Realtracs and Zillow have not publicly announced a final agreement, feed cutoff, or new extension after the latest reported deadline in their listing-feed dispute. A subscriber update said Realtracs expected negotiations with Zillow and other major portals to continue beyond the June 8 timeline, while Zillow said Realtracs later extended the cutoff deadline to June 12.
For agents, the biggest challenge right now is not knowing what comes next. Realtracs and Zillow have been negotiating over listing display rules, broker-created content, and portal use of MLS data. Until a resolution is announced, agents should avoid promising that MLS-level portal distribution will remain unchanged.
Post-deadline status remains unclear
Realtracs’ original deadline followed an update to its IDX display rules. Under those rules, publicly marketed listings that match a consumer’s search criteria must appear in search results unless the seller opts out of public display.
Zillow’s position conflicts with that rule for some listings. Its listing access standards restrict homes from appearing on Zillow if they were marketed to consumers before being submitted to an MLS and broadly distributed.
The dispute has also moved beyond display rules. Realtracs has said older portal agreements were built for a different industry, before large-scale portals, data aggregation, AI tools, and lead-generation platforms became central to online listing distribution.
Brokerages should check their portal routes
The question sellers keep asking is simple: Will my listing appear on Zillow?

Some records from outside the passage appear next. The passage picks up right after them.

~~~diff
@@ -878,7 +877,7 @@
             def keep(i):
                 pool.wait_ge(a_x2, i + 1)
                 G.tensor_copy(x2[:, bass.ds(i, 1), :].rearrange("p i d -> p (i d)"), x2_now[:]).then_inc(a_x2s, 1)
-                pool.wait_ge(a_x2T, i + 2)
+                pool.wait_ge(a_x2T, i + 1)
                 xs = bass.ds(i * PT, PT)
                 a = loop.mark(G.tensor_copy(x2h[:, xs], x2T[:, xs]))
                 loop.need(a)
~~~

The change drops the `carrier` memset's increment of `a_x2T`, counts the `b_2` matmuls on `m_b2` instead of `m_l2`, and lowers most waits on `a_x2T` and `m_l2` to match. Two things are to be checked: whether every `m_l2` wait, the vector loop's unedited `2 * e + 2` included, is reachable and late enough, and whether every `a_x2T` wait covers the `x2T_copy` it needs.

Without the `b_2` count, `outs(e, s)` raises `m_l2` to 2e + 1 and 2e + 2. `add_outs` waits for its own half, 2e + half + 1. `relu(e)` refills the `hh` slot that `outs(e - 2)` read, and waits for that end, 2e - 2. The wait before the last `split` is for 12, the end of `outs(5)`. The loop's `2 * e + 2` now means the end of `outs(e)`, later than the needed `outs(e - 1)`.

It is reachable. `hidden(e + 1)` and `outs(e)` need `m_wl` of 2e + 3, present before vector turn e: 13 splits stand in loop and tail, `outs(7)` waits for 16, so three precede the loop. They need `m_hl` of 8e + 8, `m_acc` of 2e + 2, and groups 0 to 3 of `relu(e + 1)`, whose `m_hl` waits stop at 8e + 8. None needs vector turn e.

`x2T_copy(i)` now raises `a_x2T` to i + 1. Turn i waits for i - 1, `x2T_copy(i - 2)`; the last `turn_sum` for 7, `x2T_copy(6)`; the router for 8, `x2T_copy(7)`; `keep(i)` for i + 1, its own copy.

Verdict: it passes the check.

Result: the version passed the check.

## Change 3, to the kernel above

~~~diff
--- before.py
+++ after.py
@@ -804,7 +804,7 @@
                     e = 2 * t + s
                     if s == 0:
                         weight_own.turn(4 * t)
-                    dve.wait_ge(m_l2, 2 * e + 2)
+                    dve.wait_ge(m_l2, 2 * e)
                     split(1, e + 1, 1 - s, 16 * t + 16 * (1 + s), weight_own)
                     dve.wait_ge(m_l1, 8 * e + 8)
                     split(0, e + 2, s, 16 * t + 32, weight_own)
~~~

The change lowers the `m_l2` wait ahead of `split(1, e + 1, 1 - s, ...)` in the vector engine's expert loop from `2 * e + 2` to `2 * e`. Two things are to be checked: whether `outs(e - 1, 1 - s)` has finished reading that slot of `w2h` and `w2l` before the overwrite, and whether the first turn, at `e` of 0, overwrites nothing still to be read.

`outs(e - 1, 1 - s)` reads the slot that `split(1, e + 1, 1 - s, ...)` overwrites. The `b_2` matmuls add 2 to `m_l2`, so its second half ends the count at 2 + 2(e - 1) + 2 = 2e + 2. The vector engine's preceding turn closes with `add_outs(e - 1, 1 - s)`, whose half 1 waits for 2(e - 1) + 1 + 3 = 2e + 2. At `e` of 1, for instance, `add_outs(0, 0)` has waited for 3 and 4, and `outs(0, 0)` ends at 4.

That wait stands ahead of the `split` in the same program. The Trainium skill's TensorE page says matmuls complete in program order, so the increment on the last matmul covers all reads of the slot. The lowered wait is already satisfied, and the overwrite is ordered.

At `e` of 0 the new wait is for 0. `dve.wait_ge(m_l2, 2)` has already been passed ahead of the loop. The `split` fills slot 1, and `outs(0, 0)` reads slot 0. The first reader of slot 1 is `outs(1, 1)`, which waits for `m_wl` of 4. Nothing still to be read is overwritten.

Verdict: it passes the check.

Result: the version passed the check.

Agents in Realtracs markets should answer carefully while the licensing dispute remains unresolved.
Brokerage leaders should review how listings reach major portals. Realtracs’ data delivery guidance says broker listing data is not sent to third-party advertisers, syndication platforms, or aggregators unless the broker authorizes it. If an MLS-level portal agreement changes, broker-authorized distribution routes could become more important.
Agents should also prepare a short seller-facing explanation. Realtracs and Zillow are negotiating data licensing and display rules. Broker-level syndication may still be available depending on the brokerage’s setup.

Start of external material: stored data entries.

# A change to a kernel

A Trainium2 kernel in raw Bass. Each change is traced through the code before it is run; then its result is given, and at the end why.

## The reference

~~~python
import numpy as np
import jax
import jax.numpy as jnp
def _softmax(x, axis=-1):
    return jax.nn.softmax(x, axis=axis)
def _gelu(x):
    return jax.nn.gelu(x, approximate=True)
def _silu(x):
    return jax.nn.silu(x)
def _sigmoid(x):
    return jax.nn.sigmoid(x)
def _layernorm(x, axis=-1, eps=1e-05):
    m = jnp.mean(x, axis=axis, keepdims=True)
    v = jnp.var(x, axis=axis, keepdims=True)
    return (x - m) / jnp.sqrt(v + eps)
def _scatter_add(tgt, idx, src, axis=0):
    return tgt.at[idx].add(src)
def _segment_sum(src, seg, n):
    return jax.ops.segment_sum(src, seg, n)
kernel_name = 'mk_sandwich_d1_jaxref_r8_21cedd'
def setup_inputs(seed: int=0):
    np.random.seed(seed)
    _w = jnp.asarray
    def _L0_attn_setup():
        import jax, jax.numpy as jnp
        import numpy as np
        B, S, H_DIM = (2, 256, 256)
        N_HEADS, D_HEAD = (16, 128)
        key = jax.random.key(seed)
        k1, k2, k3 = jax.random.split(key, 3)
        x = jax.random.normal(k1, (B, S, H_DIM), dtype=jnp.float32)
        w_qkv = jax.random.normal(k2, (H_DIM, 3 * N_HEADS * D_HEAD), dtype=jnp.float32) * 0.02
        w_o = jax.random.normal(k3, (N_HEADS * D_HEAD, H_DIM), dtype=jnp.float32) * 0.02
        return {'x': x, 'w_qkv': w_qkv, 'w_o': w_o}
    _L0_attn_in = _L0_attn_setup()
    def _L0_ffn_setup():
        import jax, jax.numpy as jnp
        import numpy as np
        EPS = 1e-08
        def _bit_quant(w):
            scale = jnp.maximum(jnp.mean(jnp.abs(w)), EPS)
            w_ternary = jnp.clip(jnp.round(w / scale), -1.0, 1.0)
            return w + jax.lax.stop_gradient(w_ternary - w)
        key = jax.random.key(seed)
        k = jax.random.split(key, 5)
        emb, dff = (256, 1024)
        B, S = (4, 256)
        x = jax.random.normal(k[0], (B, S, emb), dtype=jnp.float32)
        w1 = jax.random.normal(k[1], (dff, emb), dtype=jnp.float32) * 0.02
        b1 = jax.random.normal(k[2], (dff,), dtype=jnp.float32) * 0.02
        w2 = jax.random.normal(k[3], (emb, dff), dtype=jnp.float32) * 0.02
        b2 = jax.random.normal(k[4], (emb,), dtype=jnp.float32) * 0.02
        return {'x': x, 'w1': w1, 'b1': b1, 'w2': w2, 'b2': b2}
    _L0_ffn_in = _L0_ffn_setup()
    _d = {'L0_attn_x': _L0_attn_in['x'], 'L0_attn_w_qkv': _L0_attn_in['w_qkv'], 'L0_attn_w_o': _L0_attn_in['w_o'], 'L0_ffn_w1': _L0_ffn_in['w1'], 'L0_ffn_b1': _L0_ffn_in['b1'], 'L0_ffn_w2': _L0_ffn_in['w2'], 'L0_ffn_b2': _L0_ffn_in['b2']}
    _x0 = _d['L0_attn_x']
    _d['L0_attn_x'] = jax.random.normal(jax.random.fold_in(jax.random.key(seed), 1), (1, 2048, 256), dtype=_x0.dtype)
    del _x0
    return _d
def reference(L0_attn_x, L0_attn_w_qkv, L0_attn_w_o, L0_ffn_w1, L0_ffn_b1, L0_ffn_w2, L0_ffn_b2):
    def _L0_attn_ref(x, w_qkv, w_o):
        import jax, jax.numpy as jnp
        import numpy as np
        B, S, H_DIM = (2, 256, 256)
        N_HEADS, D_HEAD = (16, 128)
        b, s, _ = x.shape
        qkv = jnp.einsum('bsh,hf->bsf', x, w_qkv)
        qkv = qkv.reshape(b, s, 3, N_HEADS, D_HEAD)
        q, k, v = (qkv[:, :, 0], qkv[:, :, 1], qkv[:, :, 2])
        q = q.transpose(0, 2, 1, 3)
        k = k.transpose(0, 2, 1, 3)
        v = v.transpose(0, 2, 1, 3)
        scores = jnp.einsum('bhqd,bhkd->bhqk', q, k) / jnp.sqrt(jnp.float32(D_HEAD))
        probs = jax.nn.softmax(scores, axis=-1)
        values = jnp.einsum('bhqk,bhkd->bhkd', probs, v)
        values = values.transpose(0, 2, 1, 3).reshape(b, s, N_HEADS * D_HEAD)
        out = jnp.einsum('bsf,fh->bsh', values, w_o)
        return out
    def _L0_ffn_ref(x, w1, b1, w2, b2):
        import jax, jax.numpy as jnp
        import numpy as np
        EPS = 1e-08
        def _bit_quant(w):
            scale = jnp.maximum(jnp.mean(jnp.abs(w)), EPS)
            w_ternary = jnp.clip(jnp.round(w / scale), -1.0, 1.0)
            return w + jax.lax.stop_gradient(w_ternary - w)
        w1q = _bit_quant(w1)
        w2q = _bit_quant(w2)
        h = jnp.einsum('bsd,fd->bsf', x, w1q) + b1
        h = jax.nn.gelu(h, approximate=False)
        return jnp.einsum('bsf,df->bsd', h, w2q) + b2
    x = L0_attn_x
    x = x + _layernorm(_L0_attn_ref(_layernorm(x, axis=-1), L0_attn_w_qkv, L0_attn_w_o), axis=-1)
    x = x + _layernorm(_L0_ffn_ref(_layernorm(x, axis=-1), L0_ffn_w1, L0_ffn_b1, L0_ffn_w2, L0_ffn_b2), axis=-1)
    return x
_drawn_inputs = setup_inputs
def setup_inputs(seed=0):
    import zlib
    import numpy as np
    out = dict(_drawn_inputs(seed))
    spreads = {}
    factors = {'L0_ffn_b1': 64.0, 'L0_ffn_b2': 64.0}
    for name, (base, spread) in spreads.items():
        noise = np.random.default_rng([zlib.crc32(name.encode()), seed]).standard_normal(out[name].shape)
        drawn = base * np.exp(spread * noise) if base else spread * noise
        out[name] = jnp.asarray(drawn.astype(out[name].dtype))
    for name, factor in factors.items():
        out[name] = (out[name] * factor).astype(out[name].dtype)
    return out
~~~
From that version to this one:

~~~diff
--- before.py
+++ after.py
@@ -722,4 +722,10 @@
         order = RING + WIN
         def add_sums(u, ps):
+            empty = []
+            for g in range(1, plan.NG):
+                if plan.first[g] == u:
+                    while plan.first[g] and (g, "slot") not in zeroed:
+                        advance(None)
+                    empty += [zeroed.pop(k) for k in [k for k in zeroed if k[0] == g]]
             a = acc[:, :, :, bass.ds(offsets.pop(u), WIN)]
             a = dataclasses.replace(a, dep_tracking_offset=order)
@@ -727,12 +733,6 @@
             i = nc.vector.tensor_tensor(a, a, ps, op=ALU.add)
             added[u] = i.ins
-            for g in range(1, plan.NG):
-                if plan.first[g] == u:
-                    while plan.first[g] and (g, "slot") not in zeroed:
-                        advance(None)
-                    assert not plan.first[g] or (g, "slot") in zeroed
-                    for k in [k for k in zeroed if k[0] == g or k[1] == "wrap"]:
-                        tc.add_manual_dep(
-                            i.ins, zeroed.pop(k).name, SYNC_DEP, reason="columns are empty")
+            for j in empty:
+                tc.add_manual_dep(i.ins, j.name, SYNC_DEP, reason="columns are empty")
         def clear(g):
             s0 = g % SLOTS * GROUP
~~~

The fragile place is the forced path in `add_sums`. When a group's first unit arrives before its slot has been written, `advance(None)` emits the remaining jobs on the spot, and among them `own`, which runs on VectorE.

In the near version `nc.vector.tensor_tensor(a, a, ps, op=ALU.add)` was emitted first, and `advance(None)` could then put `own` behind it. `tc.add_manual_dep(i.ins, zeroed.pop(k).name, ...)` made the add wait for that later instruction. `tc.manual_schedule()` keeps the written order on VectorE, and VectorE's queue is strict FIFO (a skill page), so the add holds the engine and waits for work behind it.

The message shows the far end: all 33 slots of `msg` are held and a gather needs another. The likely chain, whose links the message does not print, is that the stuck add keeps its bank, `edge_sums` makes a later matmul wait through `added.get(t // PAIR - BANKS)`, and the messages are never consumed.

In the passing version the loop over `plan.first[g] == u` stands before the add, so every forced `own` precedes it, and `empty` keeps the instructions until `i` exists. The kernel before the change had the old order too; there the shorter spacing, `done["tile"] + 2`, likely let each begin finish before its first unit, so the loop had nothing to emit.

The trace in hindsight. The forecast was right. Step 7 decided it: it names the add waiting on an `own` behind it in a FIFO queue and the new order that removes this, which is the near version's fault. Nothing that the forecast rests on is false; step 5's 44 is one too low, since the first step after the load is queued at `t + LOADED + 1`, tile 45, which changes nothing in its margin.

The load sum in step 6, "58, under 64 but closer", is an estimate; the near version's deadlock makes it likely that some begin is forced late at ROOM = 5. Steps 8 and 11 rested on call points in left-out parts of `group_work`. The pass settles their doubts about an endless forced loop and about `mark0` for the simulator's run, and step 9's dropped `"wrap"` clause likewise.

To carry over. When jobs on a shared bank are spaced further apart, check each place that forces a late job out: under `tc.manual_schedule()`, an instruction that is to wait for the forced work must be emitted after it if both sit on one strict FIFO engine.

MRED shows how fast feed disputes can escalate
The Realtracs dispute follows a similar fight in the Chicago area. In May, a Chicago-area MLS cut off Zillow’s access to its listings over disagreements tied to private listings and display rules.
That cutoff showed how quickly a data dispute can become an agent-facing problem. Some listings remained available through direct brokerage agreements, but buyers and sellers using consumer portals could see different inventory depending on the site.
Zillow has argued that feed suspensions reduce transparency for buyers and sellers. MLSs and brokerages pushing back say portals should not override MLS policy, seller instructions, or broker control over listing content. Agents do not need to litigate the dispute with clients, but they do need to explain why listing visibility may vary by platform.
What Realtracs members should monitor
Realtracs members should watch for a new licensing agreement, another extension, or a feed suspension. Any operational change could affect active and upcoming listings quickly, so brokerage leaders should monitor MLS communications and confirm who manages portal syndication internally.
Agents outside the Realtracs market should still watch the outcome. A new licensing model could become a reference point for other MLSs negotiating broker data ownership, usage rights, compensation, and portal display standards.